Happy reading
.
.
.
.
Setelah mandi, Venia berbaring di tempat tidur. Tiba-tiba, dia merasakan hawa dingin melewati dadanya; ternyata, Vaden telah melepas jubahnya tanpa dia sadari. Tangannya yang hangat membasahi tubuhnya sebelum menariknya ke pelukannya.
Venia memandang Vaden. Matanya tampak agak kabur dan agak gelisah. Tentu saja, itu juga berisi jejak antisipasi.
"Karena kamu harus pergi begitu lama, bukankah kamu harus menebusnya terlebih dahulu?"
Pada kenyataannya, Vaden tidak perlu bertanya padanya; Keinginan Venia untuknya juga sama kuatnya. Ketika dua orang benar-benar saling mencintai, bahkan pandangan sekilas saja sudah cukup untuk membangkitkan gelombang emosi.

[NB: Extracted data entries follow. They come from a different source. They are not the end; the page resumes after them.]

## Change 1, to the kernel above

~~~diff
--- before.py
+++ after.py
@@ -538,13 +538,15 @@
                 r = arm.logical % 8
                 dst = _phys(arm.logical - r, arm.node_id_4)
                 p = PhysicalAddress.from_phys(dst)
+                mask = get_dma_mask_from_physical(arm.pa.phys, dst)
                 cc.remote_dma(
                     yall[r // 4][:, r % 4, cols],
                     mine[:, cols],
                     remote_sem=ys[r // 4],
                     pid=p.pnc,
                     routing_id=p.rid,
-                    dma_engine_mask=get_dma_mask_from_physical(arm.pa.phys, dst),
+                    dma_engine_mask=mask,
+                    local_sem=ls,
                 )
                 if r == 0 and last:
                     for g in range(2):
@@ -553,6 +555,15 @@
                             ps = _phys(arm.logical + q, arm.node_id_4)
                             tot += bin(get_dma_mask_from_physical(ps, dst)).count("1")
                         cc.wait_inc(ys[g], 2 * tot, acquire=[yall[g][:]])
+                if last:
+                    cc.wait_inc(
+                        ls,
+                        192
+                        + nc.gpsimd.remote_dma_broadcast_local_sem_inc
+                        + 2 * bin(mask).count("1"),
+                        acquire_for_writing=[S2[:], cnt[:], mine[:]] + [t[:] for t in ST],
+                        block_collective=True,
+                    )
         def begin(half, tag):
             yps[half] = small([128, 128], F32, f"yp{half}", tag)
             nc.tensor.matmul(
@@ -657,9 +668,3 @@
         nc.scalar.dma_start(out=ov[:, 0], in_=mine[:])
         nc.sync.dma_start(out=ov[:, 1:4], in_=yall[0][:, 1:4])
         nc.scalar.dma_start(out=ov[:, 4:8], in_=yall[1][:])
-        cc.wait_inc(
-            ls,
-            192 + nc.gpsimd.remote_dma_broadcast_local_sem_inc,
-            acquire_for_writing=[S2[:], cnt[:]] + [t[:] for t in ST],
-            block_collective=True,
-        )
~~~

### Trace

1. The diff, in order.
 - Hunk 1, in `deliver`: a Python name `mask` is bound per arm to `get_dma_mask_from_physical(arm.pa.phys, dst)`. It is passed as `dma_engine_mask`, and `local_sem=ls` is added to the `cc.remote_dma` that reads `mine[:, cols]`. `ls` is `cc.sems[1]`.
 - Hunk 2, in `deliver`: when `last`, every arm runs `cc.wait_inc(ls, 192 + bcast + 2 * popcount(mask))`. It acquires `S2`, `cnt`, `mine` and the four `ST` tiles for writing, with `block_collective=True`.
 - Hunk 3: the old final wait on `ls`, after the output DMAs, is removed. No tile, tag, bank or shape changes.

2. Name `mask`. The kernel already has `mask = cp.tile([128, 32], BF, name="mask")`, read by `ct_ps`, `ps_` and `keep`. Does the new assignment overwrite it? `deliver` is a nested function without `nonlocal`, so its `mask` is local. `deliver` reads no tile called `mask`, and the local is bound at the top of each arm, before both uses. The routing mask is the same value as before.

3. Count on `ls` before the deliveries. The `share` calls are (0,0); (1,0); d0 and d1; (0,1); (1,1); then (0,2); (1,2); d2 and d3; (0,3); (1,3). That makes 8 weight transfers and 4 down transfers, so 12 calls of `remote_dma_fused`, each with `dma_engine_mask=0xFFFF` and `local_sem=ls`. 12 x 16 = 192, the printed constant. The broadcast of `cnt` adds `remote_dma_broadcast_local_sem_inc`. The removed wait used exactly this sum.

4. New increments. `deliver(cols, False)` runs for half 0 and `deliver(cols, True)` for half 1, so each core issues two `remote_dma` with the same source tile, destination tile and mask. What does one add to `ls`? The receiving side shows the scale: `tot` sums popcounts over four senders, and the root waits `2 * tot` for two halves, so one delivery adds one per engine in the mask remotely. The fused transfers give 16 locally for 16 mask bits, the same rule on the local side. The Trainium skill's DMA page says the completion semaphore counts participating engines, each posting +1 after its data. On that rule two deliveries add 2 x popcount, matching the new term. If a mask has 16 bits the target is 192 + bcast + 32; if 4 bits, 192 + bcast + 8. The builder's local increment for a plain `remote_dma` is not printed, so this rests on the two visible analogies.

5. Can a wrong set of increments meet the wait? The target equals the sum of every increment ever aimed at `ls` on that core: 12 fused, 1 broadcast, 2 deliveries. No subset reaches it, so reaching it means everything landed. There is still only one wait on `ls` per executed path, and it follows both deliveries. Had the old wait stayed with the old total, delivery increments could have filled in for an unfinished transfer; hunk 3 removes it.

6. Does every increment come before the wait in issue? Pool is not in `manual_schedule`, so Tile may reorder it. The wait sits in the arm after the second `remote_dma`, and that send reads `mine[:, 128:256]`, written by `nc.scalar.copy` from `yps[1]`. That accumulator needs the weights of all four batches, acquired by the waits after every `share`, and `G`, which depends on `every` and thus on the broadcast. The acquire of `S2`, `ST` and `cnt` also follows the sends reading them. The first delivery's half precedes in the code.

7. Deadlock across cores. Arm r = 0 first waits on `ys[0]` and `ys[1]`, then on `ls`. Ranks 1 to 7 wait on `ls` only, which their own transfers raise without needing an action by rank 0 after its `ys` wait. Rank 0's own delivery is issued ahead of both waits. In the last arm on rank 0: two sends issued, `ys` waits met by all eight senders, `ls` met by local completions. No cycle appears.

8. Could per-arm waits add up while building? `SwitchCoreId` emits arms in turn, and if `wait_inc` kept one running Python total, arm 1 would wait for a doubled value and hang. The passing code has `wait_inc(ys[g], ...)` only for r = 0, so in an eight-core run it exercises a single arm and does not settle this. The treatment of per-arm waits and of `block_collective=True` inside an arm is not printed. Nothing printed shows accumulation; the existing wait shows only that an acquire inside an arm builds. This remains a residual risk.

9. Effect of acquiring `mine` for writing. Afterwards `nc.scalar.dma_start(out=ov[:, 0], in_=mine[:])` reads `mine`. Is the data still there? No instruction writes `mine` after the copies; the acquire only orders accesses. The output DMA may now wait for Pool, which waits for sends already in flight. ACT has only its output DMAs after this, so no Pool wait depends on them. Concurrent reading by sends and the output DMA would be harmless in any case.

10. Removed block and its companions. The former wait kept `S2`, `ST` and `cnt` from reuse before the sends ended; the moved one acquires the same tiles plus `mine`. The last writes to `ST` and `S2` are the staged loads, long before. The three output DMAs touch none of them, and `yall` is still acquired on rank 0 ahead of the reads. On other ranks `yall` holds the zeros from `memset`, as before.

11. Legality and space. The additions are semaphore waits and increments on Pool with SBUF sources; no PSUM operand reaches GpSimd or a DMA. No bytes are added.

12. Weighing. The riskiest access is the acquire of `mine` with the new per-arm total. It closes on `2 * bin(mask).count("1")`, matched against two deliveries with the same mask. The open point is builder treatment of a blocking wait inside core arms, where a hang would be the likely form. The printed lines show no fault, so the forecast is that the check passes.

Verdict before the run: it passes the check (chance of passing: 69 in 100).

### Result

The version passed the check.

Dalam sekejap, dua jubah berserakan di tempat tidur putih bersih. Di antara kegelapan, tubuh yang tertekan dengan kuat, keringat yang bercampur dan jari-jari yang saling terkait, membuat pertukaran cinta ini tampak lebih intens dan penuh gairah; membuat wajah seseorang memerah dan berdebar kencang.

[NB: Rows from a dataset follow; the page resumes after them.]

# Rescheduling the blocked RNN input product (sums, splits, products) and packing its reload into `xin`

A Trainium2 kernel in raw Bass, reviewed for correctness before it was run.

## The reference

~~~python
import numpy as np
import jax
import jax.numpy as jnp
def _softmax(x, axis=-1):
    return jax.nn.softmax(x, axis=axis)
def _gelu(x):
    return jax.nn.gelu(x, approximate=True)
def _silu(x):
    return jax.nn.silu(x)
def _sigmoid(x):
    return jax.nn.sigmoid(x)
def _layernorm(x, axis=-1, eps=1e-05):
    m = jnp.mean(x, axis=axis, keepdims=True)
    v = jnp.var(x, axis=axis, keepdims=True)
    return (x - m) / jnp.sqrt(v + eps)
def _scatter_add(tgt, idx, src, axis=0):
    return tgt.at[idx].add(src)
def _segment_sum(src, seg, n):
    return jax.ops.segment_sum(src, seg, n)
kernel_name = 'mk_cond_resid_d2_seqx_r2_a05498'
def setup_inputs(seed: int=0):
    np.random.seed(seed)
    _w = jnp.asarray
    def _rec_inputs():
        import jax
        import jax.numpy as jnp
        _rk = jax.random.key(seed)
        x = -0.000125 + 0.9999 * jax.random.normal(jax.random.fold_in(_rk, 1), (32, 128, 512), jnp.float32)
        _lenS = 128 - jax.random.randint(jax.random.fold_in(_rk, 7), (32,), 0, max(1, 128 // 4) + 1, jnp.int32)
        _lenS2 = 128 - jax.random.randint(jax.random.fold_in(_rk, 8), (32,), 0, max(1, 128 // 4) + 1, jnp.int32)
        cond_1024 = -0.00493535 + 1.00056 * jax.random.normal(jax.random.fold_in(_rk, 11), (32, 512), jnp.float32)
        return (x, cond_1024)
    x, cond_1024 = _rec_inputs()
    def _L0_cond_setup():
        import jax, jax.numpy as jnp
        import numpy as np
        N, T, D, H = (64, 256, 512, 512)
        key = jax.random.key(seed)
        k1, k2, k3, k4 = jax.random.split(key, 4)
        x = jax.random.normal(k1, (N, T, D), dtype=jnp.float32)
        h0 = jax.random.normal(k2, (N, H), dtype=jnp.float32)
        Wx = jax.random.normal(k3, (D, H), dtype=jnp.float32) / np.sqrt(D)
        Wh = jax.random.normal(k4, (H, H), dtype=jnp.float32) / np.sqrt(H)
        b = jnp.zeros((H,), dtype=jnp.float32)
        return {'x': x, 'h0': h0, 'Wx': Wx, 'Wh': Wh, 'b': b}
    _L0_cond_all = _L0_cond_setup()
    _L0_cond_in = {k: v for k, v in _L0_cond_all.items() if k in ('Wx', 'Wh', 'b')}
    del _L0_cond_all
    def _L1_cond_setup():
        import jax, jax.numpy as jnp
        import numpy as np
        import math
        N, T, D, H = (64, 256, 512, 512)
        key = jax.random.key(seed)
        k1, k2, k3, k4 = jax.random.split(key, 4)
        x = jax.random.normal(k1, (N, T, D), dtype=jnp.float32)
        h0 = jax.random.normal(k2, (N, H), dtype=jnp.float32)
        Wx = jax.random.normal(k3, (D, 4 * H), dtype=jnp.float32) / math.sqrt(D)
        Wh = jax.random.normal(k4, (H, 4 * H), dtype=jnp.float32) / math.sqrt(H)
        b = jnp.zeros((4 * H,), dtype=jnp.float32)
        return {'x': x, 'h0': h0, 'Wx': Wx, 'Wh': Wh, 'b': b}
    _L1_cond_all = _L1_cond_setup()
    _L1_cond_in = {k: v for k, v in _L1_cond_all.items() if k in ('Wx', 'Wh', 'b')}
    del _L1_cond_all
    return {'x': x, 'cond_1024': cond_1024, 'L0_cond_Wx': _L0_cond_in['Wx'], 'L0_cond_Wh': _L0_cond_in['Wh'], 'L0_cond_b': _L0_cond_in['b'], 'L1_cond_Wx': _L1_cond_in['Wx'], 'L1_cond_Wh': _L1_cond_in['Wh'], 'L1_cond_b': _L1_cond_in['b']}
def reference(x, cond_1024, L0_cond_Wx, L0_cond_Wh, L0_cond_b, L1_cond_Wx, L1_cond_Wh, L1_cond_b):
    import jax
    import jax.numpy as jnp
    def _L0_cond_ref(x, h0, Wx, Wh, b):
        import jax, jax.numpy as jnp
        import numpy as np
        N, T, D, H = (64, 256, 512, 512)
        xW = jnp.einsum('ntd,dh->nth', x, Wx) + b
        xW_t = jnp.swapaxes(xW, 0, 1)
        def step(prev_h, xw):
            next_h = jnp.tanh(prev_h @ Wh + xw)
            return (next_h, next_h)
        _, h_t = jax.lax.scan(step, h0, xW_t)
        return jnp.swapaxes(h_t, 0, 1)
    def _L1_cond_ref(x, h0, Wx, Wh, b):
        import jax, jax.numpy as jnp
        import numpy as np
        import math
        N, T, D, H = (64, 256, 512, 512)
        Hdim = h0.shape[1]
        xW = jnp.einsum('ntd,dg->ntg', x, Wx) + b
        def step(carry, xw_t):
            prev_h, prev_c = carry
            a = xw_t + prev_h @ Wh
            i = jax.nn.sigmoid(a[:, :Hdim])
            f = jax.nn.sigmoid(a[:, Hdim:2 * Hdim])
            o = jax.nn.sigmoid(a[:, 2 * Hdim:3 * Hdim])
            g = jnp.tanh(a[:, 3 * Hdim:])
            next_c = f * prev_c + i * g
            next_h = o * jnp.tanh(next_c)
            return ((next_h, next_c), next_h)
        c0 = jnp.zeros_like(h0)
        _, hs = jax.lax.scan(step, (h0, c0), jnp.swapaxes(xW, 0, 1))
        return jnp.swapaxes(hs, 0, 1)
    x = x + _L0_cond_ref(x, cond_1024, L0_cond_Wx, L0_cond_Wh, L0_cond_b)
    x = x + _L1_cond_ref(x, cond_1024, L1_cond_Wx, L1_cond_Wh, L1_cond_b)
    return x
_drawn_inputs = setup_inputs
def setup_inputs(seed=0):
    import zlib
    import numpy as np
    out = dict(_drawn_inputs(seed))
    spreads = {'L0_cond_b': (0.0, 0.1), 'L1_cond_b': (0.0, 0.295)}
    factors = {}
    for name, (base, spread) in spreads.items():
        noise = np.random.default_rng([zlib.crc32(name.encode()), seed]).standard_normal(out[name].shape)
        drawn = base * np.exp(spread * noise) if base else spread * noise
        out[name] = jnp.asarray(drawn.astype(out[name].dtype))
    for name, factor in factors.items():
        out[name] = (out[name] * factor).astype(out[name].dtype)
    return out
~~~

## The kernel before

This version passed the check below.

Pasangan itu tidak suka berbicara, jadi Venia lebih terbiasa dengan erangan lembut. Terutama ketika dia mencapai nya, dia akan menggigit pundaknya secara tak terkendali, membuat Vaden mencintainya dari kepala hingga kaki lagi. Dia ingin seperti ini bersamanya hingga akhir zaman. . .

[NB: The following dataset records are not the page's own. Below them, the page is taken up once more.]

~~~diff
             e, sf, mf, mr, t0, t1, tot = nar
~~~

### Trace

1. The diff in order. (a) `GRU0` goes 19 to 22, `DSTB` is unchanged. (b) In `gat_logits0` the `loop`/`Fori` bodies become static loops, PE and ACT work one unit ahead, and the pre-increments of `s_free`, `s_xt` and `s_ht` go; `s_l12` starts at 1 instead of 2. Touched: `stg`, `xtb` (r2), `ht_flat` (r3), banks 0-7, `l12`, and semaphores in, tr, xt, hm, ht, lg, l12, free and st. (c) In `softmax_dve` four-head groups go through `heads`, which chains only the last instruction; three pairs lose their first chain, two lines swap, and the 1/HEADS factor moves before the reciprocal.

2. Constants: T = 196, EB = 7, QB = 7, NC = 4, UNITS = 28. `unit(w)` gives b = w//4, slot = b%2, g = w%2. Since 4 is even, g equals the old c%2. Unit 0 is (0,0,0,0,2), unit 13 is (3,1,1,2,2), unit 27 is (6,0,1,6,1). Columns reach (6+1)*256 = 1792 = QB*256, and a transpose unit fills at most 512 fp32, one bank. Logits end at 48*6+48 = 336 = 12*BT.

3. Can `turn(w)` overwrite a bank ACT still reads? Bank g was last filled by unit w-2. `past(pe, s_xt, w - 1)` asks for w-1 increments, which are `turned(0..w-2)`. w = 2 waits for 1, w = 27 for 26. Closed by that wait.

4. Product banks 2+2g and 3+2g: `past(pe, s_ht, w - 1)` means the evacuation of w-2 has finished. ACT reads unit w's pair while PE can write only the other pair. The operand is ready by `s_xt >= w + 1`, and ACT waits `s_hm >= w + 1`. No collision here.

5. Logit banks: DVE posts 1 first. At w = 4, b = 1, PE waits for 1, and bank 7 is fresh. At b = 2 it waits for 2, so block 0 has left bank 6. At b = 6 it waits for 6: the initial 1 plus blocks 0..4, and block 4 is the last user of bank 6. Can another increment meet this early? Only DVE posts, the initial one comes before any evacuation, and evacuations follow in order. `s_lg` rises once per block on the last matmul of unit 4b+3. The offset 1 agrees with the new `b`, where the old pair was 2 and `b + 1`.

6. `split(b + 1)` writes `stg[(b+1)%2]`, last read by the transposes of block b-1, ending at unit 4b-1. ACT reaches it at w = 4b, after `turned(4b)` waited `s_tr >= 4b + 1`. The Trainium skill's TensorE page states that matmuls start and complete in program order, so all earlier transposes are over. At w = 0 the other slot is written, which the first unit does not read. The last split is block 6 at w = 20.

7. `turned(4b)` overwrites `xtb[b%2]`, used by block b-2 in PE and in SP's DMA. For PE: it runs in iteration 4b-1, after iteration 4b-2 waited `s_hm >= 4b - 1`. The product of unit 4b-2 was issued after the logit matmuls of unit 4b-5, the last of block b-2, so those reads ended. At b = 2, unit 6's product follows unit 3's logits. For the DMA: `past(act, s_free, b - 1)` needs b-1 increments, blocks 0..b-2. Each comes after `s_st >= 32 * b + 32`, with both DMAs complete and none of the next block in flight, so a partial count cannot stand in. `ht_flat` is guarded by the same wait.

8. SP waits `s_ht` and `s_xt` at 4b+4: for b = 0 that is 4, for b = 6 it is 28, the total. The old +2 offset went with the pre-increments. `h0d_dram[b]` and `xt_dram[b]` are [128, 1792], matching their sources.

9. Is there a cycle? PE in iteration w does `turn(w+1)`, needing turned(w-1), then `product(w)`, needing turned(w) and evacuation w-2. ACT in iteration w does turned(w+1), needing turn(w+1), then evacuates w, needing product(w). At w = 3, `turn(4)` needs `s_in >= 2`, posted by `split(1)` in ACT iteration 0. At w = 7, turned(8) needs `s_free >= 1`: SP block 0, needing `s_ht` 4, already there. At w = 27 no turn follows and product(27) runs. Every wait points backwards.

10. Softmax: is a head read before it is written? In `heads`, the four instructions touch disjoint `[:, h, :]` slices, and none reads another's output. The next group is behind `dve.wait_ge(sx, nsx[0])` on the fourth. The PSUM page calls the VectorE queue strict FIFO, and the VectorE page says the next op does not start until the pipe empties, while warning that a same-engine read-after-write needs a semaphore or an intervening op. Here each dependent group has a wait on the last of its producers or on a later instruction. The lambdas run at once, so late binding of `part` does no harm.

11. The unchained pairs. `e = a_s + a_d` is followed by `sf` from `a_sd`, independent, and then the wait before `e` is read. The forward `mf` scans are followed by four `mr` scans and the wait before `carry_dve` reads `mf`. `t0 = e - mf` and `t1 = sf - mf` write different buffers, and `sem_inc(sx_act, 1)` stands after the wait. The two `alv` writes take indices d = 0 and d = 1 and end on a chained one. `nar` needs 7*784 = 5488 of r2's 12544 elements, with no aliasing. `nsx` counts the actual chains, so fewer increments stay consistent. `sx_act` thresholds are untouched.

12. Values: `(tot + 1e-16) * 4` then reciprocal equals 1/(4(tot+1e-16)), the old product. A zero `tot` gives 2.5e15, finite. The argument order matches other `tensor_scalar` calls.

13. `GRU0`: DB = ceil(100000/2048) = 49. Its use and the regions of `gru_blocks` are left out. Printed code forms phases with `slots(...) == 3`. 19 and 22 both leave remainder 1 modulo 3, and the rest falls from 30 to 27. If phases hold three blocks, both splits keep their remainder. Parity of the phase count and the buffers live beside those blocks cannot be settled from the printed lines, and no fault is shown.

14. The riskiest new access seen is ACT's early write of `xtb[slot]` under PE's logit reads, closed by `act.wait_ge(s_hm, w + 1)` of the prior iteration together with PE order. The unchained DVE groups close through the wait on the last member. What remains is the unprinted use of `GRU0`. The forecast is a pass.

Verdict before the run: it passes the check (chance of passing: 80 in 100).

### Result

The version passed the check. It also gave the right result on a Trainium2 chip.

Adapun Venia, hal yang paling menggerakkannya adalah bahwa tidak peduli apa yang diinginkan Vaden, tidak peduli seberapa rentan mereka berdua, dia masih akan menarik tubuh berkeringat ke pelukannya. . .
Vaden memeluknya dengan erat. . .
Dia tidak perlu mengungkapkan apa pun, juga tidak perlu memberikan kata-kata yang menghibur. Hanya pelukan erat yang sederhana lebih baik daripada kata-kata yang bisa diucapkannya.
Sesaat kemudian, Venia masih dalam pelukannya, dia tiba-tiba duduk. Saat dia hendak turun dari tempat tidur, dia merasa Venia menariknya kembali. Vaden memandangnya dengan rasa ingin tahu.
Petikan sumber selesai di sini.